Dataset entries
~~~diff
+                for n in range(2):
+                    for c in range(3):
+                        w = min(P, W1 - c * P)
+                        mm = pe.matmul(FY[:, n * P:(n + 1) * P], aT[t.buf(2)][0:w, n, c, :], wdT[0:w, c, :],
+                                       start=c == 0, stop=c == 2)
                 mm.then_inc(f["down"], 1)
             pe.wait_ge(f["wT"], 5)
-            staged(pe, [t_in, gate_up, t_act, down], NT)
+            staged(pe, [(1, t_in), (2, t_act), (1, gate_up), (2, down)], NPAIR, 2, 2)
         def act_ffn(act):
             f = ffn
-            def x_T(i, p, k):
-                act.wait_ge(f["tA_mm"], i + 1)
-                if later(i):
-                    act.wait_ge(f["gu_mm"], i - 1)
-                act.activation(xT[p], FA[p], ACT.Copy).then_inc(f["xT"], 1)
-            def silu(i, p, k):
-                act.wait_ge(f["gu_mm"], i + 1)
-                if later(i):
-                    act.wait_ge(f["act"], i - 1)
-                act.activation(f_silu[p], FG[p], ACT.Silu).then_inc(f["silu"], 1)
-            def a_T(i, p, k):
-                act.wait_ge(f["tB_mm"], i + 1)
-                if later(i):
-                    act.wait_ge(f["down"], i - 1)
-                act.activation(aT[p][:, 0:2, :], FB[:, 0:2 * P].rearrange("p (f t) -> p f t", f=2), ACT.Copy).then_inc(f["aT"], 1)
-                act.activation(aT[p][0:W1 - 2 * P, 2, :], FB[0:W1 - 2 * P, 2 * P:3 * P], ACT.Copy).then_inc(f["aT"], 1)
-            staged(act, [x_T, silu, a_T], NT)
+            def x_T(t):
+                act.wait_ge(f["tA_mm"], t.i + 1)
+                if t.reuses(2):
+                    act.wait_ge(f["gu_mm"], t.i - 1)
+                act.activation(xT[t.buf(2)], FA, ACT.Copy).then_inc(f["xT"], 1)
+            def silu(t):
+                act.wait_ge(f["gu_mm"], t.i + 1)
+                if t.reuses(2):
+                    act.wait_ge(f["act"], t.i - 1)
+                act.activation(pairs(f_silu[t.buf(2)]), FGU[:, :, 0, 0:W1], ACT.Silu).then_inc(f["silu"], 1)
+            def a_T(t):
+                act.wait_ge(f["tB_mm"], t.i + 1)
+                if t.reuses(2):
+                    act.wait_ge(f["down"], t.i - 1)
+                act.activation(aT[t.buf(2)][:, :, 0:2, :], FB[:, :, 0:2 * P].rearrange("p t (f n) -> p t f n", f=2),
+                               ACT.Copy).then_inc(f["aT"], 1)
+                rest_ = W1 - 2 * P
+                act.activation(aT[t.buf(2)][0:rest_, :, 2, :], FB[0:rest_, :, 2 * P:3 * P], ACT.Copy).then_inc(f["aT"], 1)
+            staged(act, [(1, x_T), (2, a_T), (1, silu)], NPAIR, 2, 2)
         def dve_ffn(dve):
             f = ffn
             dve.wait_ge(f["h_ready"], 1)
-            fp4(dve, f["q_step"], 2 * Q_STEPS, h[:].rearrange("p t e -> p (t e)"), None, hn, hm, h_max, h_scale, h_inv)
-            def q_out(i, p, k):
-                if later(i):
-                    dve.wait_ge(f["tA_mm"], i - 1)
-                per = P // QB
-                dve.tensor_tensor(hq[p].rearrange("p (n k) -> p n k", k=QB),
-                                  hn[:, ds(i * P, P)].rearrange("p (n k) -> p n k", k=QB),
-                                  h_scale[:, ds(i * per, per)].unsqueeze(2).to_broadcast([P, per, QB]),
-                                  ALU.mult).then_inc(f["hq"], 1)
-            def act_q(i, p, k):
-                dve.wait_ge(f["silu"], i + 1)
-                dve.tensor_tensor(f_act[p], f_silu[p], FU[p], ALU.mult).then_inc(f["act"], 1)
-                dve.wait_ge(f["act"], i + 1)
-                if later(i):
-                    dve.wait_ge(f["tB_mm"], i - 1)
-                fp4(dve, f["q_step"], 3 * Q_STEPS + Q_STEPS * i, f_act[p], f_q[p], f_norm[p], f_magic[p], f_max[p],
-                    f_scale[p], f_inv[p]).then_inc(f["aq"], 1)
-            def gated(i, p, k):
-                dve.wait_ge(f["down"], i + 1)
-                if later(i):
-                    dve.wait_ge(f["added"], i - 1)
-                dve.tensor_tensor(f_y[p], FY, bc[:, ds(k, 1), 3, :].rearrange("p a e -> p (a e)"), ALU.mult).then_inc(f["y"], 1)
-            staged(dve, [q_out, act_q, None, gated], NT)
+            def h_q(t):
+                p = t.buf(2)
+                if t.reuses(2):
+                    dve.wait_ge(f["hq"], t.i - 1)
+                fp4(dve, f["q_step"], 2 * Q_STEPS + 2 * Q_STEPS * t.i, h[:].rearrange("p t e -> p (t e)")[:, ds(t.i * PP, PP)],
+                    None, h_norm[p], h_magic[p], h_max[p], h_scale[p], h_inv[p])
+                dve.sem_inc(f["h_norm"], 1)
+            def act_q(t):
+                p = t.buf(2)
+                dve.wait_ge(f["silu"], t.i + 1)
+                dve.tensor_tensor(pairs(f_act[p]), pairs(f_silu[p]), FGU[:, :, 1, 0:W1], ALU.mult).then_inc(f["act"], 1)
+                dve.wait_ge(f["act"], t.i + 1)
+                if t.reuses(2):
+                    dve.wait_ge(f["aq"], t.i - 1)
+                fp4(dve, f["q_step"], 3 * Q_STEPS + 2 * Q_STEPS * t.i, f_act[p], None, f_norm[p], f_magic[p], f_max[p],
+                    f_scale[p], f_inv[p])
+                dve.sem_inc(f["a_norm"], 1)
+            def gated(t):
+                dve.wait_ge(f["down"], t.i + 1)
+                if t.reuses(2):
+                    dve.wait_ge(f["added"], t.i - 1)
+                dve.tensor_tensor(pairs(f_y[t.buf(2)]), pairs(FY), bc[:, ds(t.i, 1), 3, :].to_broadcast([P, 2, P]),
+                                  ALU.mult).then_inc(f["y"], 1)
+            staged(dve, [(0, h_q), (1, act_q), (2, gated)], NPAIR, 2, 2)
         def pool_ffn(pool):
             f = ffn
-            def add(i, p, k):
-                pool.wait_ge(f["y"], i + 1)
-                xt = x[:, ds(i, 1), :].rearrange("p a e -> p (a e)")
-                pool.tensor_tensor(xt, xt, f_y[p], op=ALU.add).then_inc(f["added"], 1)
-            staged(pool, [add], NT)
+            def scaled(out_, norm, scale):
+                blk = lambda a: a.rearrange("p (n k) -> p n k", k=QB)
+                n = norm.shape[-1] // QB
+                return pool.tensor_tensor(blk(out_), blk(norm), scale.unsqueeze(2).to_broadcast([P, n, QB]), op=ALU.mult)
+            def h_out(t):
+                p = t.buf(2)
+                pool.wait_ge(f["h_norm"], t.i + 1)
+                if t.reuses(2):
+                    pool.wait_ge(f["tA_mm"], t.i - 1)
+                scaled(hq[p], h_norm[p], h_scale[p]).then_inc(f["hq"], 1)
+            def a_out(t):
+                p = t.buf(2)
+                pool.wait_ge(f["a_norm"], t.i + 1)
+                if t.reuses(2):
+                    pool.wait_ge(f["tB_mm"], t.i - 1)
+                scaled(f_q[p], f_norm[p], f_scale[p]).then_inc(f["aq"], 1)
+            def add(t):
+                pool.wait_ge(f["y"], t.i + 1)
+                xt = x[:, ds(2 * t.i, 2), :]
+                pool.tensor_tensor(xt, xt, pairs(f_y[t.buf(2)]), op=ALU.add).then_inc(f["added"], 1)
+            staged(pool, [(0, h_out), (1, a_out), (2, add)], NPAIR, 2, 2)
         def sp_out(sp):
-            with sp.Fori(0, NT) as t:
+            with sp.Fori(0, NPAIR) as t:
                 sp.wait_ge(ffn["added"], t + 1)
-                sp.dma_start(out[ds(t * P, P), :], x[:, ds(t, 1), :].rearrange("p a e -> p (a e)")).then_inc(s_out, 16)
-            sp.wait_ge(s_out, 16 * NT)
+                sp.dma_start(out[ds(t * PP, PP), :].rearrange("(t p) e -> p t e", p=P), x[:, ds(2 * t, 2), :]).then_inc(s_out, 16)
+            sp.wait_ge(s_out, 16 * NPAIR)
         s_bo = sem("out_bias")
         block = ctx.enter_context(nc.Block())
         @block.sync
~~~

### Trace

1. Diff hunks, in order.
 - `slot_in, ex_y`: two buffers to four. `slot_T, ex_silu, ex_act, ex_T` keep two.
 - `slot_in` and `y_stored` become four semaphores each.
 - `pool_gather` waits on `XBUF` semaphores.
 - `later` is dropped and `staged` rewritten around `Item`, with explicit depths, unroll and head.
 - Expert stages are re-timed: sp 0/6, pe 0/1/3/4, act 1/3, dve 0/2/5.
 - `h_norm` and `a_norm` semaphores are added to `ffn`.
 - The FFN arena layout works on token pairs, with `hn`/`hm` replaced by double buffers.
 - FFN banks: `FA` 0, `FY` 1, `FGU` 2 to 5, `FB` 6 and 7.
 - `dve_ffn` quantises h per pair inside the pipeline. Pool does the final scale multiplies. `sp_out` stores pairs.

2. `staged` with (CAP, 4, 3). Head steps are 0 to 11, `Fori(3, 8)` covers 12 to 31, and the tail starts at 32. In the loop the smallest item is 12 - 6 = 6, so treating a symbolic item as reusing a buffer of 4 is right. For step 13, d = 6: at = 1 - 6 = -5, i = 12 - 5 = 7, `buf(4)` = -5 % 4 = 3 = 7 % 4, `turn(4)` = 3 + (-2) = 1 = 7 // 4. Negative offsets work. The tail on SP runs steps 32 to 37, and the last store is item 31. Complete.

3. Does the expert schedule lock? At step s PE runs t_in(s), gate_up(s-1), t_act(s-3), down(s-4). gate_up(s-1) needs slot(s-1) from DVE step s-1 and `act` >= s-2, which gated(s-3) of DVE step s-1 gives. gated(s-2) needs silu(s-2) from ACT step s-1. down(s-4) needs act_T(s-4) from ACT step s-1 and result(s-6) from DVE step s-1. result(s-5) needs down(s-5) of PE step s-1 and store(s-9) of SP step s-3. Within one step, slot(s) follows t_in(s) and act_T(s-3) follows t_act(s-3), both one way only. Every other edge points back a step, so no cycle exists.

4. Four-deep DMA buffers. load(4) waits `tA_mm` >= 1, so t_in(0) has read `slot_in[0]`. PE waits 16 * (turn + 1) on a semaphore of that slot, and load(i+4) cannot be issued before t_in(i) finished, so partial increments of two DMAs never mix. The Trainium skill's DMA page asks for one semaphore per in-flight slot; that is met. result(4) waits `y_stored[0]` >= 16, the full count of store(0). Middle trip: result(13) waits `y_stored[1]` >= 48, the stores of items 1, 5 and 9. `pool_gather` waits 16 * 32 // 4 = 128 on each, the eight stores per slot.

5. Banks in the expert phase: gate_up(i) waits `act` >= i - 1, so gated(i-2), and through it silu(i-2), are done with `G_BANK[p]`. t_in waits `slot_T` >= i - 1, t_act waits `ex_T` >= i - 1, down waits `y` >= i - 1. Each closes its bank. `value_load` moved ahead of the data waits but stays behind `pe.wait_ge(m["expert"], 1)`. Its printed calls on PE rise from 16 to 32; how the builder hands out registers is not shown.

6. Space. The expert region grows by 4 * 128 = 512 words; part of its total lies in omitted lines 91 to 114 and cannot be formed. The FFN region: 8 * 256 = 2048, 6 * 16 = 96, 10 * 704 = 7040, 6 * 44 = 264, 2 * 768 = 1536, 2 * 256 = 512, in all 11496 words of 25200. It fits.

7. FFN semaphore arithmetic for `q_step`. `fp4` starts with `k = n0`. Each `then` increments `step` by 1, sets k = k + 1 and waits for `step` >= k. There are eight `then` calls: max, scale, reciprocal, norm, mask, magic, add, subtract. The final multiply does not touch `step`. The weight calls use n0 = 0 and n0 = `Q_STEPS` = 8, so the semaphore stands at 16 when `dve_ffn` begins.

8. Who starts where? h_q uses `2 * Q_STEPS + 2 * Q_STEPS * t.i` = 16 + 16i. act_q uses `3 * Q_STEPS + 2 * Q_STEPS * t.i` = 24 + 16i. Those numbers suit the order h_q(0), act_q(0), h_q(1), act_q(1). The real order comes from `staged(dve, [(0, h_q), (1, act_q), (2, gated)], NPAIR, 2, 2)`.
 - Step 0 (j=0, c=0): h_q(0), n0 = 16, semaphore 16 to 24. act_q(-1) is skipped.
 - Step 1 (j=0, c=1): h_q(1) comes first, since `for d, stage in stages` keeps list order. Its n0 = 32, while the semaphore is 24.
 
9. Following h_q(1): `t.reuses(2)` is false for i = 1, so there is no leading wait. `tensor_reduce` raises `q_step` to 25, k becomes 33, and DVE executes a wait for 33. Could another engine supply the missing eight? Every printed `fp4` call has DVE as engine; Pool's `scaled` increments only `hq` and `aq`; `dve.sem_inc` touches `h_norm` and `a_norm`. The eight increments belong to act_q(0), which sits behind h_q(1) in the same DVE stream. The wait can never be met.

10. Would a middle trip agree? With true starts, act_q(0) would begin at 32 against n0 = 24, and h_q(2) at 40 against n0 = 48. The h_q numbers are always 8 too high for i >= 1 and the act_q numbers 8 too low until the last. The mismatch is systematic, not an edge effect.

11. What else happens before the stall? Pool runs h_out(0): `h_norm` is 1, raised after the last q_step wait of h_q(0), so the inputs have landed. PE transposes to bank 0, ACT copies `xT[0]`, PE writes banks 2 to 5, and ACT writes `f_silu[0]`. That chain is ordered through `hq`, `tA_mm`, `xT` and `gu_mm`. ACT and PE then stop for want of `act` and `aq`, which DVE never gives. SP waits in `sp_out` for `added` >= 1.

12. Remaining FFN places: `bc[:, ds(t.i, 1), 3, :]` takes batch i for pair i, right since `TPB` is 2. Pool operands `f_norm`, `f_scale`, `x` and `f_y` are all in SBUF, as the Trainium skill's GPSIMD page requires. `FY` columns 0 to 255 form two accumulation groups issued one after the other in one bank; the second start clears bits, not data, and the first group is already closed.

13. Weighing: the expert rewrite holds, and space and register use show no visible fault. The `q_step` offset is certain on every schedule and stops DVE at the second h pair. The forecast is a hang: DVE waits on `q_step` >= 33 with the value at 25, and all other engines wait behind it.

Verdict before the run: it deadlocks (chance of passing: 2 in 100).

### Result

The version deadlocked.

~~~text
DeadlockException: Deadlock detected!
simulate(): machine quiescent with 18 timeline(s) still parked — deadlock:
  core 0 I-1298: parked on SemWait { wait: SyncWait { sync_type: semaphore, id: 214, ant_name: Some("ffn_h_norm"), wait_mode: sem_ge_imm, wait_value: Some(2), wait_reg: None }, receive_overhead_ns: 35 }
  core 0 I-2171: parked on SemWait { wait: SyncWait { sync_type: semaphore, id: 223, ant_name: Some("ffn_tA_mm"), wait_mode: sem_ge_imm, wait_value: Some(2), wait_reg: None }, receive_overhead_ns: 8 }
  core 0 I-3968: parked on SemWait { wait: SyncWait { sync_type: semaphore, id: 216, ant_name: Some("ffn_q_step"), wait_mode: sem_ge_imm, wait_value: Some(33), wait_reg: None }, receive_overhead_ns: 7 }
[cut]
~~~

■ **What needs to be done**
Report each line of the records that holds the word "stages".

■ **Response below**
 - Expert stages are re-timed: sp 0/6, pe 0/1/3/4, act 1/3, dve 0/2/5.
 - Step 1 (j=0, c=1): h_q(1) comes first, since `for d, stage in stages` keeps list order. Its n0 = 32, while the semaphore is 24.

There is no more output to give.